First and foremost, before we even get into the topic of birth control, I believe there’s a natural guide inside of us, a spiritual discernment, that says this is probably just not a good idea. Right?
You don’t have a study to back it up.
You don’t necessarily need the facts laid bare in front of you. But something is already telling you ‘red flag, red flag, red flag.’
I had this same exact feeling when I was a kid and doctors were trying to get me to take birth control.
If you are a girl, you know what I’m talking about. At around the age of 13, every time you go to the gynecologist, no matter what you say is wrong with you — maybe I’m being slightly hyperbolic — they just offer you birth control. At least that’s how I remember it.
You go in to the doctor and you say, “My tooth hurts.” They say, “Have you tried birth control?”
You say, “I’m a little tired.” They say, “OK, have you tried birth control? It could help with that.”
You say, “I’m getting these migraines. “ And they say, “Birth control can help with that.”
And I remember thinking, ‘How is it possible that birth control is just the catchall for everything?’ It just fixes everything that is possibly wrong with you. That makes entirely no sense to me.
And yet I went on birth control for three months when I was 16 years-old because it became like the culturally cool thing to do.
Now, at around the age of 16 you’re taking health classes and you kind of have that systematic brainwash happening at that level of education.
They’re saying to you, ‘Oh, it’s cool. Everybody’s having sex.’ ‘The cool girls are the ones who are on birth control and their moms even go and pick it up for them.’
You do it to fit in. And that’s what I did. I felt like I did it to fit in.
But after three months of being on birth control, I can tell you, it was horrendous.
I hated every second of it. I felt different. I’m very I’ve always been very in tune with my body. I just felt off. And so I stopped taking it.

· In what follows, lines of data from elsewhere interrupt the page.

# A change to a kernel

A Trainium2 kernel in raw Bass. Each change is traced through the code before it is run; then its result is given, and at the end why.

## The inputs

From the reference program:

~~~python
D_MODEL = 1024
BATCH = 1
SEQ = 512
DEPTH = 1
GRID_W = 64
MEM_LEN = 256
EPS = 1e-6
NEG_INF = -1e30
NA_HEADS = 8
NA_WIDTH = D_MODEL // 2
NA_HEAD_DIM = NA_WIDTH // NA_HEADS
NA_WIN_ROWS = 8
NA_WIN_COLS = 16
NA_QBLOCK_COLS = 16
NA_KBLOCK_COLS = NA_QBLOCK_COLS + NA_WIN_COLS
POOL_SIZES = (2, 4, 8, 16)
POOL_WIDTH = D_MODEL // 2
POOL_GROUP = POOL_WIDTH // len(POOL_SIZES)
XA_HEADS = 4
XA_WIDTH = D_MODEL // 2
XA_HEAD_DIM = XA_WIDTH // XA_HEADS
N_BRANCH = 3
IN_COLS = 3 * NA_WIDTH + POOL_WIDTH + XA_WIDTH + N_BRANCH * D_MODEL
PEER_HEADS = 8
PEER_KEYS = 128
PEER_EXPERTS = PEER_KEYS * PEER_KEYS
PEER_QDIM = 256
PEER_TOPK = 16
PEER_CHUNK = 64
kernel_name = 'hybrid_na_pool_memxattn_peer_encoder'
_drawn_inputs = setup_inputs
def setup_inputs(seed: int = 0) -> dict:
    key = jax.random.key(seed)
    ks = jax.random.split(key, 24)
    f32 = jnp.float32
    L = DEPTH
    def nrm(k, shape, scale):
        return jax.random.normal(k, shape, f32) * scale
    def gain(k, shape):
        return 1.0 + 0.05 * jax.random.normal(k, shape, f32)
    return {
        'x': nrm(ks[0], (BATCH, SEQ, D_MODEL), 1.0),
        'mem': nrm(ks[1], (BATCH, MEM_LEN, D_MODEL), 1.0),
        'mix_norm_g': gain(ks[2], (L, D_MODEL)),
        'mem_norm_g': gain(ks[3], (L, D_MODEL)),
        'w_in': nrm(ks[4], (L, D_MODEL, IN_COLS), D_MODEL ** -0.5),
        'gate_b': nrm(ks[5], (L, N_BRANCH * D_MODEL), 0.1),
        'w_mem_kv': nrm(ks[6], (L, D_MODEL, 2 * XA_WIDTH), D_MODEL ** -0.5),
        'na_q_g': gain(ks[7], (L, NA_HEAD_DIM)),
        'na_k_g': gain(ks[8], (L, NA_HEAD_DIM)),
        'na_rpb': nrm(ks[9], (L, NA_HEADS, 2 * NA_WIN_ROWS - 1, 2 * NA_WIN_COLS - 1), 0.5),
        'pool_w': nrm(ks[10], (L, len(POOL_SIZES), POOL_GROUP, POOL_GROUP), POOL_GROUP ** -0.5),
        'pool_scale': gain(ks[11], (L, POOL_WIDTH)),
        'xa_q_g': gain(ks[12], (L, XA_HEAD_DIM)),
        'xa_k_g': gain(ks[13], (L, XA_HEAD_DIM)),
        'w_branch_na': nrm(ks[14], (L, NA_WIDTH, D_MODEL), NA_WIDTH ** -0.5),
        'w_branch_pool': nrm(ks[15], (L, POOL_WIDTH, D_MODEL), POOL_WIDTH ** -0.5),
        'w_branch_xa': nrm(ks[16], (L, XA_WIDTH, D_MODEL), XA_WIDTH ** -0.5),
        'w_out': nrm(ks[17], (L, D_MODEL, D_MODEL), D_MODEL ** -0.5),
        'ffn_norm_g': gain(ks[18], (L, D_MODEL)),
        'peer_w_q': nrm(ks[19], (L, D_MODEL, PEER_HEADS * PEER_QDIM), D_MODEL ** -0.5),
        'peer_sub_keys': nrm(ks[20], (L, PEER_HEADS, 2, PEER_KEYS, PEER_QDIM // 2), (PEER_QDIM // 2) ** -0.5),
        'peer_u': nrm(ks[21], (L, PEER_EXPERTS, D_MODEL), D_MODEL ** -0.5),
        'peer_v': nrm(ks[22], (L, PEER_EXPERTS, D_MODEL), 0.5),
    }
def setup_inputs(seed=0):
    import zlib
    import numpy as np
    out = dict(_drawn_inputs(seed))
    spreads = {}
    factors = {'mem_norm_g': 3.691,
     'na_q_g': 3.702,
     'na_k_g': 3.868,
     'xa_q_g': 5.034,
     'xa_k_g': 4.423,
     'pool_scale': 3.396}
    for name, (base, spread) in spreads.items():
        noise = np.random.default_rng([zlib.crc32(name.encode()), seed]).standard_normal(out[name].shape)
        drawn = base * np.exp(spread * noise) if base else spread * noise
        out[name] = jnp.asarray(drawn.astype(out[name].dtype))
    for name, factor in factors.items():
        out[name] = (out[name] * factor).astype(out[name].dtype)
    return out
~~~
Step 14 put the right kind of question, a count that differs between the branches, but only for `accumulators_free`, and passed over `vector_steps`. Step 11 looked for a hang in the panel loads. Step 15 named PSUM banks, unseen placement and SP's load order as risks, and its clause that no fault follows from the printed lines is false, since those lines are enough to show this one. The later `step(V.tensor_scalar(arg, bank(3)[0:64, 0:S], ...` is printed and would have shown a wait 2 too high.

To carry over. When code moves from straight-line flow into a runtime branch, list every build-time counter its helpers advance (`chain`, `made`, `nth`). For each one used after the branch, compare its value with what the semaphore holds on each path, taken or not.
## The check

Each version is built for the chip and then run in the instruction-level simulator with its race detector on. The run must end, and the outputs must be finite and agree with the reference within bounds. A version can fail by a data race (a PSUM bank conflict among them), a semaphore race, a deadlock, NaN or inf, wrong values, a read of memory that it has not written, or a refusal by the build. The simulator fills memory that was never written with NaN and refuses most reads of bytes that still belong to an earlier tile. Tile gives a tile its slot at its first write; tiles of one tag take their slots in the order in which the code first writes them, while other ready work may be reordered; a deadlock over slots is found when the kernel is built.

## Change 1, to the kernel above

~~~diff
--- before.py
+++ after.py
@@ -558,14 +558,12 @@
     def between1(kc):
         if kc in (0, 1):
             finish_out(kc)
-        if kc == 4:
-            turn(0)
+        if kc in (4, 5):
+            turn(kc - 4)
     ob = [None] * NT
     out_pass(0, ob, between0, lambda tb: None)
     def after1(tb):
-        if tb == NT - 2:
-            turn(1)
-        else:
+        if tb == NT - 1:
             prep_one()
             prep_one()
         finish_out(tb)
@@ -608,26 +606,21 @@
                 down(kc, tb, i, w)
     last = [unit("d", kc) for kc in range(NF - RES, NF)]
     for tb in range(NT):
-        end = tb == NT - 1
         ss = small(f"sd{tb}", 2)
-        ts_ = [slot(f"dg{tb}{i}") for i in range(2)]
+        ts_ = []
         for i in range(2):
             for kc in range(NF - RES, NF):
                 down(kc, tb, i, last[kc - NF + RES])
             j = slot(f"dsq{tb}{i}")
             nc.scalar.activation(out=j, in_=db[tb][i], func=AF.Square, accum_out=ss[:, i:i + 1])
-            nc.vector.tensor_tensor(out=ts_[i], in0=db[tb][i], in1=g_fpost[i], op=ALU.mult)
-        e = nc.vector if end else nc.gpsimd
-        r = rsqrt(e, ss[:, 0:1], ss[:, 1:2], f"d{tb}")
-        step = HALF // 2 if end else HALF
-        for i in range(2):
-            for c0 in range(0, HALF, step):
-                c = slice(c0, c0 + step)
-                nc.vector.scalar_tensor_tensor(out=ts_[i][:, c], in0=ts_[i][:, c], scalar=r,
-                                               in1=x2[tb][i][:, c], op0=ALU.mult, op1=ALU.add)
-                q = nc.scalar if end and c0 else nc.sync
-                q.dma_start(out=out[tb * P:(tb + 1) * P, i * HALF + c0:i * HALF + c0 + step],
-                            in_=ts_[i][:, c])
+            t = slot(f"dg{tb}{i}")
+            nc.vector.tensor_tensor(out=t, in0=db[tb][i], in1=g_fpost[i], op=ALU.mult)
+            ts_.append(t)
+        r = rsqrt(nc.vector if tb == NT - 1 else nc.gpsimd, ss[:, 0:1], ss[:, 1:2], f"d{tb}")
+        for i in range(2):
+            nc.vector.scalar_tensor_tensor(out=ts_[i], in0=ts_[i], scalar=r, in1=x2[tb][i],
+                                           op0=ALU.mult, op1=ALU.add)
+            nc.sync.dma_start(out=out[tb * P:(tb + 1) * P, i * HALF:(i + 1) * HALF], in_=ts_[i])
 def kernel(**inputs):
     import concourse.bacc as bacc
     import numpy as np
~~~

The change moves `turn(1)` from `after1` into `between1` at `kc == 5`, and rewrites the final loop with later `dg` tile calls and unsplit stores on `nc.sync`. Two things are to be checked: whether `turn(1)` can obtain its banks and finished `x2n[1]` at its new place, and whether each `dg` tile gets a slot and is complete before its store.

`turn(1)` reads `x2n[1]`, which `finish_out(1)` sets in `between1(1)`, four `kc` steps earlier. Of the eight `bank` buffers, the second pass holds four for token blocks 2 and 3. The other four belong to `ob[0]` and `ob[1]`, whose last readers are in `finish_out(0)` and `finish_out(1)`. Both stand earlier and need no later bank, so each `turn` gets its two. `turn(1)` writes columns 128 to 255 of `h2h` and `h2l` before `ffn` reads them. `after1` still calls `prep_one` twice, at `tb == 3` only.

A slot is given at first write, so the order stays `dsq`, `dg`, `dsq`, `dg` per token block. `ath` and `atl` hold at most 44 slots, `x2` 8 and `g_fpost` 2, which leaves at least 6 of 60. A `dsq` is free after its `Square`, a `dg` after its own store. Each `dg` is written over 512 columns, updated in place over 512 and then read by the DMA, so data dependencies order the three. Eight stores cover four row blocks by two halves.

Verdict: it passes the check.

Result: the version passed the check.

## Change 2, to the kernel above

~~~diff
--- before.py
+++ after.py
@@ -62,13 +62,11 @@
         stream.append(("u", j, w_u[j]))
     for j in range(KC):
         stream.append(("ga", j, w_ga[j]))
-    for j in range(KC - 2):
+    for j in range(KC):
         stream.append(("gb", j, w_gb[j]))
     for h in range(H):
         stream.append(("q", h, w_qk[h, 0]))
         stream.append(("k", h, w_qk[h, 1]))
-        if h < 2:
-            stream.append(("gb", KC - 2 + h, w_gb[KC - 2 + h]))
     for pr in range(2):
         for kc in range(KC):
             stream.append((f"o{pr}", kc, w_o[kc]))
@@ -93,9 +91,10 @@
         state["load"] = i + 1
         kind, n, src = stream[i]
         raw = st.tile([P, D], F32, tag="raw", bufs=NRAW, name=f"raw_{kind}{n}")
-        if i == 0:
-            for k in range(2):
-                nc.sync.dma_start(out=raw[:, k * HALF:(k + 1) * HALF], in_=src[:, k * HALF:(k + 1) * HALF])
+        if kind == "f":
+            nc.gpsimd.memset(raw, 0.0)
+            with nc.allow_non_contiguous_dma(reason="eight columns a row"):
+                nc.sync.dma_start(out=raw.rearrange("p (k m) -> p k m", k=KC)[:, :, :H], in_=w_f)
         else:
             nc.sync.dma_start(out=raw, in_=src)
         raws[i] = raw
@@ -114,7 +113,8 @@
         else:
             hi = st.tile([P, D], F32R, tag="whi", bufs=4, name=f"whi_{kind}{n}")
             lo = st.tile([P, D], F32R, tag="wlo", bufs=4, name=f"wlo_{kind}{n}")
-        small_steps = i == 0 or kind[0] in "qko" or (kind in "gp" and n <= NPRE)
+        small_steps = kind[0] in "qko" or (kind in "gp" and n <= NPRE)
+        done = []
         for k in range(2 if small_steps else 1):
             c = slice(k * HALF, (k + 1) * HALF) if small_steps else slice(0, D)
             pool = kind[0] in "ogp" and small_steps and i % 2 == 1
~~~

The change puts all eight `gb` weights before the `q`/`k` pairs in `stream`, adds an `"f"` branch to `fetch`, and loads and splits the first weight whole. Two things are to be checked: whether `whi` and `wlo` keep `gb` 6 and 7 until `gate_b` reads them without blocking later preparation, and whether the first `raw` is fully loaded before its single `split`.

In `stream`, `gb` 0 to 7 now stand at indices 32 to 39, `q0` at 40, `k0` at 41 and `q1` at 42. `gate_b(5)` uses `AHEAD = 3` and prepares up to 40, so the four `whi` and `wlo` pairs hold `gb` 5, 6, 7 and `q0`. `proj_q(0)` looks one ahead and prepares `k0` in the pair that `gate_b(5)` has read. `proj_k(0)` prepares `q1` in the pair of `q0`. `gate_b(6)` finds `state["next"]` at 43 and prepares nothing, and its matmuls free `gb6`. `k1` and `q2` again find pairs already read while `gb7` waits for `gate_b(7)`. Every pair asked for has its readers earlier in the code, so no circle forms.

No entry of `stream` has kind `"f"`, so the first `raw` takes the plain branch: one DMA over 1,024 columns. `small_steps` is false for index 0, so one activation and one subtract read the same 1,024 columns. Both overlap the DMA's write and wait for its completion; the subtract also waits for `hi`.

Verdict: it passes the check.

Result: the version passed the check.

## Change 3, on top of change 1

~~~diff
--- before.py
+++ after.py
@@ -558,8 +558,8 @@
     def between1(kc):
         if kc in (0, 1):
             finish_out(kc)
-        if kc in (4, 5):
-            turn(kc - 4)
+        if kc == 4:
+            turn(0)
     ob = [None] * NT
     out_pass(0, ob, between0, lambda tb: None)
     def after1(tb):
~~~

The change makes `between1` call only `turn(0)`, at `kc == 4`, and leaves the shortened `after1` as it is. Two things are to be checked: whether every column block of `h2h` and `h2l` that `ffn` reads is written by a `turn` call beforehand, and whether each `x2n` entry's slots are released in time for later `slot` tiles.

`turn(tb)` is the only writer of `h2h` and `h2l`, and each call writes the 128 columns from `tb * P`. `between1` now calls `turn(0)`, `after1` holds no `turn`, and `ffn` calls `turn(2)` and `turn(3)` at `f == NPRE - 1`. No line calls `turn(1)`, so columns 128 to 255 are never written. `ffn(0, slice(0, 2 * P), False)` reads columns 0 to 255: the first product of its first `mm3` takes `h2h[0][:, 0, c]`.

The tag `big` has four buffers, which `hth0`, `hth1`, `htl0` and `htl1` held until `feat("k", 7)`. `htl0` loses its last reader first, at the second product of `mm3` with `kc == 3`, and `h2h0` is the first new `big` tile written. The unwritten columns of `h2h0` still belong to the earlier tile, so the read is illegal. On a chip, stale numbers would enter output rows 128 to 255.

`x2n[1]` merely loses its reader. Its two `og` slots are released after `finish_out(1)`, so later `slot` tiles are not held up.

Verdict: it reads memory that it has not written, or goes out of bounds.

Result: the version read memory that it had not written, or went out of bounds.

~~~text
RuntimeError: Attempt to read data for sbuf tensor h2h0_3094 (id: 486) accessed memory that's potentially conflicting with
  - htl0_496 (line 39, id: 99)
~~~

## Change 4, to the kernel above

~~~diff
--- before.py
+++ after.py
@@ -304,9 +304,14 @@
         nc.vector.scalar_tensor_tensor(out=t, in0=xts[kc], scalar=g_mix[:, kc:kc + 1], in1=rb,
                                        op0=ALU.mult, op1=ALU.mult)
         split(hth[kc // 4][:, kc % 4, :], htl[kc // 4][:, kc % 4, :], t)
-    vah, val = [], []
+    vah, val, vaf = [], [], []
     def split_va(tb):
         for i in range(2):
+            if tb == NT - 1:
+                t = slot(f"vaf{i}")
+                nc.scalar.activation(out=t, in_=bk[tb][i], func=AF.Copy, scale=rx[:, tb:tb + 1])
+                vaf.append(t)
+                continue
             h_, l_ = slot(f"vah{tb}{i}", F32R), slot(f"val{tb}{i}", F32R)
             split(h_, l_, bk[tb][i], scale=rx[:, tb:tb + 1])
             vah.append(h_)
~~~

Listen, I can’t whip out the manual and tell you all the reasons why birth control is bad for you. But obviously, a low-level of hormone ingested into your body every single day for decades is probably not a good thing long-term.

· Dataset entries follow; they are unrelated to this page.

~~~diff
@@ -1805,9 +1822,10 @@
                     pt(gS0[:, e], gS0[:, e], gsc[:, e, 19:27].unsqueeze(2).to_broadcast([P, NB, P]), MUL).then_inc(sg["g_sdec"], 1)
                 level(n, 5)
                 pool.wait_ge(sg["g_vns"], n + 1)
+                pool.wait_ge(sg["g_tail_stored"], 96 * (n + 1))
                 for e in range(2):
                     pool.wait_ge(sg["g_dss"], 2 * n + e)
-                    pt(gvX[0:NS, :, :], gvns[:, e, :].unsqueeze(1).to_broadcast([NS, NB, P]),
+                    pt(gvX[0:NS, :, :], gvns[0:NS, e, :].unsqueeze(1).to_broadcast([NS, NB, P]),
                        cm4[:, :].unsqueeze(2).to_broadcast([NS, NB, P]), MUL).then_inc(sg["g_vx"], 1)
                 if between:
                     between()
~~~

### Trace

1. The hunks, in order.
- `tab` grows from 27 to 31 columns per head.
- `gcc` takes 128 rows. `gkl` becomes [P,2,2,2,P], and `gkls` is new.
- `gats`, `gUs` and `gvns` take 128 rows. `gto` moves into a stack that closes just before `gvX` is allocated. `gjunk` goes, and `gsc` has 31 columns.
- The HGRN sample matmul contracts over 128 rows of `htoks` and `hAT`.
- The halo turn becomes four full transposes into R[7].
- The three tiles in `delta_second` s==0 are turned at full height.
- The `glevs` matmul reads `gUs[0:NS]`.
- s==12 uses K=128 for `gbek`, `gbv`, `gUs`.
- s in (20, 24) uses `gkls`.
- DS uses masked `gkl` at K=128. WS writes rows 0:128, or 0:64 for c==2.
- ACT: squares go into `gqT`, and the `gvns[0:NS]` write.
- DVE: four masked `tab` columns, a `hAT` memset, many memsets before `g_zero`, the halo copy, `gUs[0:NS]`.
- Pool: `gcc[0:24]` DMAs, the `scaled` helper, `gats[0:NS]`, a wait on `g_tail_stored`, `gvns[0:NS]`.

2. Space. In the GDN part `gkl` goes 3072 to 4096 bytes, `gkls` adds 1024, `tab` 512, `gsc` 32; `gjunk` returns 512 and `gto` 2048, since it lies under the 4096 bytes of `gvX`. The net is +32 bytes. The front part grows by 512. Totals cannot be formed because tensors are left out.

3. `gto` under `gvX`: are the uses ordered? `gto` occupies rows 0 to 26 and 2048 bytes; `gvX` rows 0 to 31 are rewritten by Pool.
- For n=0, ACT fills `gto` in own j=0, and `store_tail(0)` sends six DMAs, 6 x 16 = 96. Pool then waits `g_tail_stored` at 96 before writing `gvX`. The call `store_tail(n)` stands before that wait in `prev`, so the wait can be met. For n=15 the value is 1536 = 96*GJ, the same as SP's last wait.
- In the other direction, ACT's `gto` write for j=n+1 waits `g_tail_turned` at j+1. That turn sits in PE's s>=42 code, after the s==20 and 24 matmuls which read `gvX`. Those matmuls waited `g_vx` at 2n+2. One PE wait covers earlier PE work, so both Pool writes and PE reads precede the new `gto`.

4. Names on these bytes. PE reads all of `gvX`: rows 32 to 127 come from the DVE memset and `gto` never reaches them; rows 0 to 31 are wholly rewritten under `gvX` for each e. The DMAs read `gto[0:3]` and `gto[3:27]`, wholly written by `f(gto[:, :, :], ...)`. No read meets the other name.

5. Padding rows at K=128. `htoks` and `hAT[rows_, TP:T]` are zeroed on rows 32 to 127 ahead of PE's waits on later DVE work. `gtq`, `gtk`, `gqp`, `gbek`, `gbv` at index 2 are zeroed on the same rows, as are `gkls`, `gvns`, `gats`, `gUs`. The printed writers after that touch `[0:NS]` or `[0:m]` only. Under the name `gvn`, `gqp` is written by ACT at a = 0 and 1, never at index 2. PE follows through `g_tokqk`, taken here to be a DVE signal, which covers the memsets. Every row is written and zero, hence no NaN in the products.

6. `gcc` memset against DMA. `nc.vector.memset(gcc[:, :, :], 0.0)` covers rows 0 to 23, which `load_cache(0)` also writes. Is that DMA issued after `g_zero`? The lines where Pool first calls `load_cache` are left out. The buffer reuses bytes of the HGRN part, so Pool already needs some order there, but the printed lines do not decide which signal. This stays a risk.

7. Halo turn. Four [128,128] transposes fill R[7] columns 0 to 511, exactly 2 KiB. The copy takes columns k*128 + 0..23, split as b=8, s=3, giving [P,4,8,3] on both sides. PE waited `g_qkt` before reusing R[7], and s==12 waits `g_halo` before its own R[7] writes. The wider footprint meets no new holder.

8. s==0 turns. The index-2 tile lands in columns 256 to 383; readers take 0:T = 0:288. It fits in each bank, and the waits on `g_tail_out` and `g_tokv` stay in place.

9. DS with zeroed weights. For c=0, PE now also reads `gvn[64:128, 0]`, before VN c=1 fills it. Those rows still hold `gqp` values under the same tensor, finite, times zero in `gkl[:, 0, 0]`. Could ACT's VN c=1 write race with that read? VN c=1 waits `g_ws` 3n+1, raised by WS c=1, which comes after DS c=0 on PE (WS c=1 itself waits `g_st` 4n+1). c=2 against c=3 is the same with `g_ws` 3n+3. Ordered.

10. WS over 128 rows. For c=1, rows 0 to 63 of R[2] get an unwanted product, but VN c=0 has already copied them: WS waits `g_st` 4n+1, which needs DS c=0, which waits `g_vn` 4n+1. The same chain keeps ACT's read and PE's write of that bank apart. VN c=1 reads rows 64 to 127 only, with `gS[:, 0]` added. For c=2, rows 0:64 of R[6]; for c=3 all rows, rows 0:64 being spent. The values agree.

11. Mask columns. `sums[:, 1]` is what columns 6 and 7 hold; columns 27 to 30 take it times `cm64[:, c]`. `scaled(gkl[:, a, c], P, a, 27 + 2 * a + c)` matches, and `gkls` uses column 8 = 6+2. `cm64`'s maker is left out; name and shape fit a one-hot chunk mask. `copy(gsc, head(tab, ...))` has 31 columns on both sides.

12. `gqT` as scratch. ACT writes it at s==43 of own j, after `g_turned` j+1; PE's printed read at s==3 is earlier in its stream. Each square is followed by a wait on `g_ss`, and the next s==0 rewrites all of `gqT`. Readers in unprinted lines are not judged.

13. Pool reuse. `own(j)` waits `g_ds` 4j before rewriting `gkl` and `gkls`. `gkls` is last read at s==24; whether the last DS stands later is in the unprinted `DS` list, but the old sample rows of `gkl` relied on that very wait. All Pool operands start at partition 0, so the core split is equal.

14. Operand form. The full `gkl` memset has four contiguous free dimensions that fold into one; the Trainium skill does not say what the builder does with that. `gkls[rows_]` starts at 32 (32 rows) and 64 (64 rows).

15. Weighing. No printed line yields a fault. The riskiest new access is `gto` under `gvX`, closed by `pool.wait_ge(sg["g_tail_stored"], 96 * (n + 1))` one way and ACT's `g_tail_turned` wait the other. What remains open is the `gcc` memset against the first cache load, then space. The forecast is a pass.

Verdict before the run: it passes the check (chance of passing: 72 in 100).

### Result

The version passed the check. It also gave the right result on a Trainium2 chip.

Do you really need a doctor to tell you that? Do you really need a study to tell you that?
Do you really believe what doctors tell you? No impact whatsoever? Really? It’s good for you, they say, because you’ll have the peace of mind knowing you’re not going to get pregnant.
It was the same with vaccines. Did you really believe the COVID vaccine was perfectly safe and effective even though it was rushed? Yet, they suddenly wanted every single person to believe it.
That’s what I’m talking about when I say spiritual discernment.
I’m bringing this up today because the BBC recently published a story about women in Greenland who unknowingly had birth control devices placed in their bodies. As the BBC reports:
Thousands of women in Greenland, including some as young as 12, had a contraceptive device implanted in their womb — often without consent — as part of a Danish campaign to control Greenland’s growing Inuit population in the 60s and 70s.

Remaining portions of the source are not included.